A little to the south, in the Swat valley, the fighting goes on between the Taliban and government forces. This is a fight to the death, as the Taliban are determined to turn the Swat valley into an Islamic radical stronghold. The government won't allow it, and the fighting will go on until all the local Taliban (several thousand militants) are killed or driven out.

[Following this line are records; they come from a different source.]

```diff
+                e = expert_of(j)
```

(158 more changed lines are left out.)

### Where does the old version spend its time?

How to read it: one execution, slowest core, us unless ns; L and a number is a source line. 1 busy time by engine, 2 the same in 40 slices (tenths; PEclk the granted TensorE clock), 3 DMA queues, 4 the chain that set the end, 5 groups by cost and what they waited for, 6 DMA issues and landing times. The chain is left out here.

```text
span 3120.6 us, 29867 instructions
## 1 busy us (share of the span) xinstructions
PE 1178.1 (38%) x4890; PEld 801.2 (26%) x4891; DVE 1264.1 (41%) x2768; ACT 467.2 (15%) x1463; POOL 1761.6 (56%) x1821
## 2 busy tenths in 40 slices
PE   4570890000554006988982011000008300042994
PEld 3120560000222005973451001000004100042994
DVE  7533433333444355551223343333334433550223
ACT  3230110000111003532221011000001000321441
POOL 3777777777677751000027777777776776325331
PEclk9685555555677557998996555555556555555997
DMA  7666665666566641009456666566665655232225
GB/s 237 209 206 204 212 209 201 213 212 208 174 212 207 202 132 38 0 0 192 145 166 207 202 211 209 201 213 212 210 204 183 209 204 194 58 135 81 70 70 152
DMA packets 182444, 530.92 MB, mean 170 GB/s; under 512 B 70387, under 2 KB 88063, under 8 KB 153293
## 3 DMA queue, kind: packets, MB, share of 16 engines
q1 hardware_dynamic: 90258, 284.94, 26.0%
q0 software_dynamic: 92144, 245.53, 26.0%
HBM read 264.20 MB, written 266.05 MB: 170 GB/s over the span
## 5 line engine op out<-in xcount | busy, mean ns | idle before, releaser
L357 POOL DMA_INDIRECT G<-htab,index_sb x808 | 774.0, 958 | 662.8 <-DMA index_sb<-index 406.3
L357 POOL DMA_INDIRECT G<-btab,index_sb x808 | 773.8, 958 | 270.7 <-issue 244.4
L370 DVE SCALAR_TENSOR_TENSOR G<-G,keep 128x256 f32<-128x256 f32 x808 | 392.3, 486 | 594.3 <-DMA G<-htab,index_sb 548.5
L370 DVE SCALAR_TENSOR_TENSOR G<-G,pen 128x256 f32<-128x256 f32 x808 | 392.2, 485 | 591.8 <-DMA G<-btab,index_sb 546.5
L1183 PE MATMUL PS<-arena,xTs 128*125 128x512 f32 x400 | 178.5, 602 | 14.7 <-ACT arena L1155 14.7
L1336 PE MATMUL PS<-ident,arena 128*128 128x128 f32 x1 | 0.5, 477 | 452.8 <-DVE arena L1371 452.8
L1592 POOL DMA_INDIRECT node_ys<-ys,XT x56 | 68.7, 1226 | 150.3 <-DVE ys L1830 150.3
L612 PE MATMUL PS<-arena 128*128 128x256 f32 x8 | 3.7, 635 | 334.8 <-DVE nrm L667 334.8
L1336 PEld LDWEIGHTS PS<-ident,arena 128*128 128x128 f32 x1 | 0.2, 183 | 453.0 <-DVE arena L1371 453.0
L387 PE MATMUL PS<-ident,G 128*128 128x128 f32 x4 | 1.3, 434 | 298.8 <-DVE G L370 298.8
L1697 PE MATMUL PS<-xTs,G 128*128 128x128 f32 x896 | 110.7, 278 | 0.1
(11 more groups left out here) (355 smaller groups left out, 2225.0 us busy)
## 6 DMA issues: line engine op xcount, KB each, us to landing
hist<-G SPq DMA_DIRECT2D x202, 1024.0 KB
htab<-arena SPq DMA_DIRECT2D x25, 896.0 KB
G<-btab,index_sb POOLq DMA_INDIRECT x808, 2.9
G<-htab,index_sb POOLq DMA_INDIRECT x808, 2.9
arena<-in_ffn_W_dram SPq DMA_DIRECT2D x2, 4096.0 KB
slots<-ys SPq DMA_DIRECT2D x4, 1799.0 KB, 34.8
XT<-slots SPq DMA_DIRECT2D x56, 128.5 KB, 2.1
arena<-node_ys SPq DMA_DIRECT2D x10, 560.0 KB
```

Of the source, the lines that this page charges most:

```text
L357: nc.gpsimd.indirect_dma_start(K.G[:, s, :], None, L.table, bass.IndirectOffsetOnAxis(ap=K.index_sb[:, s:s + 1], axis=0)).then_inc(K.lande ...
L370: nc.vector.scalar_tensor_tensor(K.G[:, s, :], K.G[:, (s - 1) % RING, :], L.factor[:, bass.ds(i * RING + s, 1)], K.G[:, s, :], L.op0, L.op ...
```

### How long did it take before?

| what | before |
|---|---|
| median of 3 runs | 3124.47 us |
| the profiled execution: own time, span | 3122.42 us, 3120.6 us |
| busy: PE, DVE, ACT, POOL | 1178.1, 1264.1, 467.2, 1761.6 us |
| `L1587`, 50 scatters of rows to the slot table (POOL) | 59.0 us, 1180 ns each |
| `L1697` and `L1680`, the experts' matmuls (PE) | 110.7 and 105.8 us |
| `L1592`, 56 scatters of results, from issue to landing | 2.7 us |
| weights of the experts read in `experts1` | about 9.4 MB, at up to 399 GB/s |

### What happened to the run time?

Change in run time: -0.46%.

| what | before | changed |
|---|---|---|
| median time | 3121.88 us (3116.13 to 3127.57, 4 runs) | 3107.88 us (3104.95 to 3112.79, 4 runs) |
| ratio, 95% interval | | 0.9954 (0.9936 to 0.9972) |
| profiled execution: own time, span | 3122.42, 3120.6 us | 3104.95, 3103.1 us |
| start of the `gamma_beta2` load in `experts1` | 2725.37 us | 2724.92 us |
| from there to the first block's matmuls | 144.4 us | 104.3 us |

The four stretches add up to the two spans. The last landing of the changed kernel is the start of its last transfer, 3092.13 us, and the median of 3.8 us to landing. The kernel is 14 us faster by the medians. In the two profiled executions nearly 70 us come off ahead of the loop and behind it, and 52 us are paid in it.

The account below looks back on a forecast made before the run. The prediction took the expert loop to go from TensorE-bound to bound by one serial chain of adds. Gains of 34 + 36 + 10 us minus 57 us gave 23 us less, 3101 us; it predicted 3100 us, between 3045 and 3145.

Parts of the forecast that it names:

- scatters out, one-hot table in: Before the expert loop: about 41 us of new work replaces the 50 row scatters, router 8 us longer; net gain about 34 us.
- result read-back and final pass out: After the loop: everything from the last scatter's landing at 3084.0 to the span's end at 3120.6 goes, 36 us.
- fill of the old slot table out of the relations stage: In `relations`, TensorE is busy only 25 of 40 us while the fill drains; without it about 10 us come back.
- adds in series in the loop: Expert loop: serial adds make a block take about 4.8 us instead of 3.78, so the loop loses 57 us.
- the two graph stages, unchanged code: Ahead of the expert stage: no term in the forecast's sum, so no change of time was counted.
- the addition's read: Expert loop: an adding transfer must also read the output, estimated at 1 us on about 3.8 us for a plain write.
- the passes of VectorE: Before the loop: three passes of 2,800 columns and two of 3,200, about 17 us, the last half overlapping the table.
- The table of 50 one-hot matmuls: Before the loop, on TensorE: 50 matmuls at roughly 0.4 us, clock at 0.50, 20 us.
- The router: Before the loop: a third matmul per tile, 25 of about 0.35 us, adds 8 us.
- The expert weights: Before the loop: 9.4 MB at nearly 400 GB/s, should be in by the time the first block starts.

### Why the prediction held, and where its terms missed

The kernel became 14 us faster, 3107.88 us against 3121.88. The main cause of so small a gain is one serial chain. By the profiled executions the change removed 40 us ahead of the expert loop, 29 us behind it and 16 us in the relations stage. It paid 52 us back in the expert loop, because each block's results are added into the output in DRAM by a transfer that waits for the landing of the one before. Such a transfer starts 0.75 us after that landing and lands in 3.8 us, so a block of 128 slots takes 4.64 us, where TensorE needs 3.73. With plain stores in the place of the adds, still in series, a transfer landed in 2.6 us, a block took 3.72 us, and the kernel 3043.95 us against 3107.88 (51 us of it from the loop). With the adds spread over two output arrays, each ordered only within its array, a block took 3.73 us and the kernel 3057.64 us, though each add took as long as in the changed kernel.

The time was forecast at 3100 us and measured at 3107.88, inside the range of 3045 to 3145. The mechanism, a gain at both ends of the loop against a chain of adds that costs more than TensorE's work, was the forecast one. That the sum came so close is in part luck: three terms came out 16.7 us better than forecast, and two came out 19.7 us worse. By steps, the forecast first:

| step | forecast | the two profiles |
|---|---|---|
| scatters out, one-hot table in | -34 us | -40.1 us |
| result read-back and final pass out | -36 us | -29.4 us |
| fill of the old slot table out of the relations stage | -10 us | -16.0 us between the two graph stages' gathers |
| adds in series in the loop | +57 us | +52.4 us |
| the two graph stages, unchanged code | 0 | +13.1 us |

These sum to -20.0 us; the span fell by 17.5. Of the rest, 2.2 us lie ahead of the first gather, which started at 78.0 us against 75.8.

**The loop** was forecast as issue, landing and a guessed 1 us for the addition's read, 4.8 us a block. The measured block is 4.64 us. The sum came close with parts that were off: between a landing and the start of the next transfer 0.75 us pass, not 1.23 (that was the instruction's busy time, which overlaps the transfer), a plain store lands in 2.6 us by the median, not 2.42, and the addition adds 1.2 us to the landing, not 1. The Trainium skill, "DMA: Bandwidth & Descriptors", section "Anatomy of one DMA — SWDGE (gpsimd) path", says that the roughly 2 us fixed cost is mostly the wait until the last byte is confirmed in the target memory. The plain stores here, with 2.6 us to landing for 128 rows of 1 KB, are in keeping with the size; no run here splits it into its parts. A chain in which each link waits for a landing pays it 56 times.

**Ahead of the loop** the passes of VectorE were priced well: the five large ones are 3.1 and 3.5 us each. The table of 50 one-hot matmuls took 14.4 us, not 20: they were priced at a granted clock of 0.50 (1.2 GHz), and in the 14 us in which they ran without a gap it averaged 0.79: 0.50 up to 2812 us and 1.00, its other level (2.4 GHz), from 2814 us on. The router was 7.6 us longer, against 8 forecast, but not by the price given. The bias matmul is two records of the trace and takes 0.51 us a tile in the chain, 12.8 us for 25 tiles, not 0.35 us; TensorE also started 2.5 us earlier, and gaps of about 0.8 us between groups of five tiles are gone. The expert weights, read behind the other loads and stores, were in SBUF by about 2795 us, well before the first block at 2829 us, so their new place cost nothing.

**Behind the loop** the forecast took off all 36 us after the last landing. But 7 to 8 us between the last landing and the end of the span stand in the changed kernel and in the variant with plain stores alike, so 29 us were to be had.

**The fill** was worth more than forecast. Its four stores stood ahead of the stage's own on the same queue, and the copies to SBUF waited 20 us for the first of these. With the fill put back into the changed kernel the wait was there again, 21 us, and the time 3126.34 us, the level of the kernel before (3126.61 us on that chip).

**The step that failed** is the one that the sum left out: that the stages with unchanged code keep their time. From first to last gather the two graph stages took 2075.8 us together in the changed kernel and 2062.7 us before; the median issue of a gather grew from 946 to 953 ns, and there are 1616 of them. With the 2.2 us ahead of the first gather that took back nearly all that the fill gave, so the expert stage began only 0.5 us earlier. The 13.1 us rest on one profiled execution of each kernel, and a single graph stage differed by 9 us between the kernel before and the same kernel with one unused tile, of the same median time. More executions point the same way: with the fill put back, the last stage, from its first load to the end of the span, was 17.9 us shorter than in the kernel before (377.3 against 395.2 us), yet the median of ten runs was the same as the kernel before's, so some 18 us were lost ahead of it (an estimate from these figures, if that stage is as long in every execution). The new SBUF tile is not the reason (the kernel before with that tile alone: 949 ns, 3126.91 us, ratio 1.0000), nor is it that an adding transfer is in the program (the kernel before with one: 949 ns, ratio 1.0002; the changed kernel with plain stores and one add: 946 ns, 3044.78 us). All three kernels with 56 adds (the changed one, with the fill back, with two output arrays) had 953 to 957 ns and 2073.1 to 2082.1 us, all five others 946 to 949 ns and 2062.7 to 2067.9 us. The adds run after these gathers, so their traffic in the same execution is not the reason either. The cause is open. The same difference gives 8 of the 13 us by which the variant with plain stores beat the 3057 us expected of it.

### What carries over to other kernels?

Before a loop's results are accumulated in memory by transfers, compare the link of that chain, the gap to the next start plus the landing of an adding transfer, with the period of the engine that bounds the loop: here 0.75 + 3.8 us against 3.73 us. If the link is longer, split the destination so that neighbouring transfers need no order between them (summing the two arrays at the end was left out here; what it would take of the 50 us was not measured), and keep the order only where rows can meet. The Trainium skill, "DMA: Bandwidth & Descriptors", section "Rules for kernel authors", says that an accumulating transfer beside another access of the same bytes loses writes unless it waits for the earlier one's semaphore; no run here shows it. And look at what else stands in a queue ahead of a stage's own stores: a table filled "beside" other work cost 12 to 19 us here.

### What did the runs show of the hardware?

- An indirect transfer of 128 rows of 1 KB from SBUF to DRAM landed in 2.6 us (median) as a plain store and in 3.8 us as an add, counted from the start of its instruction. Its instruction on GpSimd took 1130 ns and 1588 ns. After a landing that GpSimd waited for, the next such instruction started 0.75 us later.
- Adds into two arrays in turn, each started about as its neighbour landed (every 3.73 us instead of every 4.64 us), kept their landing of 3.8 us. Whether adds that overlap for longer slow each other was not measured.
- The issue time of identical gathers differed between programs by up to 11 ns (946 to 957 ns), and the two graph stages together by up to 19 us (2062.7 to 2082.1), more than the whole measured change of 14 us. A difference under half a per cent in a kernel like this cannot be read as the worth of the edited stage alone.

In Kashmir, India, two months of violence over a land dispute (many Hindu holy places are in the area, which has a majority Moslem population) have left over three dozen dead. The Moslems have been expelling the Hindus for centuries, and this has accelerated in the last two decades, since Pakistan decided to back Islamic terrorism efforts to take Kashmir from India. This effort has largely been defeated, but the Moslem hostility to other religions, especially Hinduism, remains. There have been massive crowds of Moslems coming out in Kashmir, to block the expansion of a Hindu shrine. Equally large demonstrations are taking place in the Indian capital, as Hindus pressure their government to resist the Moslems.

In Baluchistan (southwest Pakistan), tribal separatists killed five government officials they kidnapped two weeks ago. The government refused to exchange the captives for imprisoned tribal rebels.

A small bomb went off in the Pakistani port city of Karachi, killing two people.

August 22, 2008: Sixty people were killed by a Taliban suicide bomber, who attacked the entrance to Pakistan's main weapons factory, just as the shifts were changing. This sort of thing doesn't terrorize Pakistanis, but infuriates them, mobilizing more armed resistance to Islamic radicalism.

August 18, 2008: Pakistani president Pervez Musharraf resigned under pressure. Musharraf took control of the government in 1999 via a military coup. At the time, he was the head of the military, and feuding with the elected head of the government, who tried to replace Musharraf because of insubordination. Throughout Pakistan's 60 year history, elected and military governments have alternated. That's because the elected governments tend to be disorganized and corrupt, while the military governments  are dictatorships, and nearly as corrupt. When the generals become too unpopular, they allow themselves to be replaced by elected leaders. But eventually, the generals return. The military is a major, and powerful, institution in Pakistan. It maintains this power by playing on fears that India wants to take over Pakistan and incorporate it into India. Few Indians want to do this, but the idea is more accepted, and feared, in Pakistan. This has kept the Pakistani military free from civilian interference. And free to take over when they feel the politicians have gone too far.

In Pakistan's northwest border area, a suicide bomber killed 27 people when his explosives were set off at the emergency entrance to a hospital. The attacker appeared to be a Sunni terrorist attacking Shia who had gathered at the hospital entrance to pay respect to a Shia leader who had been shot dead the day before.